[DATA RECORDS — start]

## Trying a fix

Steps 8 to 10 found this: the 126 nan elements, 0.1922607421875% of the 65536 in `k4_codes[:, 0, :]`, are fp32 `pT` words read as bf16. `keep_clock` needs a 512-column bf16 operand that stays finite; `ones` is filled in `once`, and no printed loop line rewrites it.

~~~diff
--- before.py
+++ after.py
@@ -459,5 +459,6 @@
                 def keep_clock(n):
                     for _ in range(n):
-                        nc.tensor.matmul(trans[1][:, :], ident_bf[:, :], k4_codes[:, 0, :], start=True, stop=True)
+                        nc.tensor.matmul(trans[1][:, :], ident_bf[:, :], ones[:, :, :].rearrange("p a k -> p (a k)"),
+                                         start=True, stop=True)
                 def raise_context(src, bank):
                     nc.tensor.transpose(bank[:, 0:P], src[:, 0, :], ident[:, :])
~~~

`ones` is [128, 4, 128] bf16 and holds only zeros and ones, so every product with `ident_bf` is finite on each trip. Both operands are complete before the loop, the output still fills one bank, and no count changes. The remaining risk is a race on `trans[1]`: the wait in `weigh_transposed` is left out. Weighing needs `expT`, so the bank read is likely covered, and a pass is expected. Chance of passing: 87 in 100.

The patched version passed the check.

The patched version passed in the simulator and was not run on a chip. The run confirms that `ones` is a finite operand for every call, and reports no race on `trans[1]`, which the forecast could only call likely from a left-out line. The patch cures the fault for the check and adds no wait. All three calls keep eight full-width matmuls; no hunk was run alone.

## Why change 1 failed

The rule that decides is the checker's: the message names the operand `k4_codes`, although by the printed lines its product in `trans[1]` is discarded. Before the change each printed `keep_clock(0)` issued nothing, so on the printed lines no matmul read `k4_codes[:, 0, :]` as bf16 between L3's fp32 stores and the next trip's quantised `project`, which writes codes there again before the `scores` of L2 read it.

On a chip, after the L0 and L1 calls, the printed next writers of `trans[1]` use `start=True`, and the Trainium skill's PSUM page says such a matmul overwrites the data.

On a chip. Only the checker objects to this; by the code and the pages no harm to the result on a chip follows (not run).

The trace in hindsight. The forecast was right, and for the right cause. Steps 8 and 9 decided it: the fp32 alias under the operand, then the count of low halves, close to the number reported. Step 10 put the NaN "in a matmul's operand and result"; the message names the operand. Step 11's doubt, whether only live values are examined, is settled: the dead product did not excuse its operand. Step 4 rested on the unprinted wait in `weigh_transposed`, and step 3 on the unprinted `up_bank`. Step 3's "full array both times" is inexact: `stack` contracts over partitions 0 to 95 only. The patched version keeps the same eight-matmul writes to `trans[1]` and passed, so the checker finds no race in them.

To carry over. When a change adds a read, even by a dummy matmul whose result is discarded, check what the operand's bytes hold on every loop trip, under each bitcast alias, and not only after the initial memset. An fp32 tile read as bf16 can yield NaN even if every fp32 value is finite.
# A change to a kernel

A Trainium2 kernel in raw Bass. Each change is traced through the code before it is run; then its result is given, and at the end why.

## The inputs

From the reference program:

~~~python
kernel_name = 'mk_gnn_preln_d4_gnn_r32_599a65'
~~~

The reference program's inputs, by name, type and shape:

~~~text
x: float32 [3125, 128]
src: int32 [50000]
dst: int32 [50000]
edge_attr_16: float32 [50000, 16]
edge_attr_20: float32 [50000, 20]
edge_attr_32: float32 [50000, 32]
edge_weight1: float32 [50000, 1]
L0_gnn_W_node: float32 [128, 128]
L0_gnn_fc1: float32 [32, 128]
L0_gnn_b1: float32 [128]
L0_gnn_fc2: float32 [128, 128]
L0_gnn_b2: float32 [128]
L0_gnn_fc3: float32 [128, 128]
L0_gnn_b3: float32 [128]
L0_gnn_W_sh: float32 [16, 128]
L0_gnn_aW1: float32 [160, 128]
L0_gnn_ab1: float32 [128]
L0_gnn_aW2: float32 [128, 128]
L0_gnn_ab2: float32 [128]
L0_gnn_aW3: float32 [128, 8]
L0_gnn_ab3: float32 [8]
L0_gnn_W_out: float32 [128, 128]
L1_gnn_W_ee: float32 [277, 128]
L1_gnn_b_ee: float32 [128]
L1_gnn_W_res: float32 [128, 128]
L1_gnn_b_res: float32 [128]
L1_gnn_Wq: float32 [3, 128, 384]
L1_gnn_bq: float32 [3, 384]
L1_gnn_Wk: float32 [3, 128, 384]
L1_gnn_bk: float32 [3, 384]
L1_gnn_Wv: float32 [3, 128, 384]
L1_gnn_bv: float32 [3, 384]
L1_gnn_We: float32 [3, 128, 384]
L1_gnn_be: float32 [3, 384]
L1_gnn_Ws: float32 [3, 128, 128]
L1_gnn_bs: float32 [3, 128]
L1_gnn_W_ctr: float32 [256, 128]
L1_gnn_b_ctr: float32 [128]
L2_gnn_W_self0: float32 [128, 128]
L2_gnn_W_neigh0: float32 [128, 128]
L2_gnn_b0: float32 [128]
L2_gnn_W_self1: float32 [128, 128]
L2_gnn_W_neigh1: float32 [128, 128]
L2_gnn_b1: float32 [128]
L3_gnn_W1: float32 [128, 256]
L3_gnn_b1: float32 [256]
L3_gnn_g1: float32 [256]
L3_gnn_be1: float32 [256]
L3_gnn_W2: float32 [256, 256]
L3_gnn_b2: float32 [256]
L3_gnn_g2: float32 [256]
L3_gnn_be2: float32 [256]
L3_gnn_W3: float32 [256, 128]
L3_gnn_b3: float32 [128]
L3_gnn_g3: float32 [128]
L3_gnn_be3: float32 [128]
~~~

[DATA RECORDS — finish]

WORK TO COMPLETE —
Scan the records above for the lines holding "L1_gnn_Wk: float32 [3, 128, 384]" and "L3_gnn_W1: float32 [128, 256]". Transcribe those two and every line between them word for word, and no others.

WRITTEN ANSWER —
L1_gnn_Wk: float32 [3, 128, 384]
L1_gnn_bk: float32 [3, 384]
L1_gnn_Wv: float32 [3, 128, 384]
L1_gnn_bv: float32 [3, 384]
L1_gnn_We: float32 [3, 128, 384]
L1_gnn_be: float32 [3, 384]
L1_gnn_Ws: float32 [3, 128, 128]
L1_gnn_bs: float32 [3, 128]
L1_gnn_W_ctr: float32 [256, 128]
L1_gnn_b_ctr: float32 [128]
L2_gnn_W_self0: float32 [128, 128]
L2_gnn_W_neigh0: float32 [128, 128]
L2_gnn_b0: float32 [128]
L2_gnn_W_self1: float32 [128, 128]
L2_gnn_W_neigh1: float32 [128, 128]
L2_gnn_b1: float32 [128]
L3_gnn_W1: float32 [128, 256]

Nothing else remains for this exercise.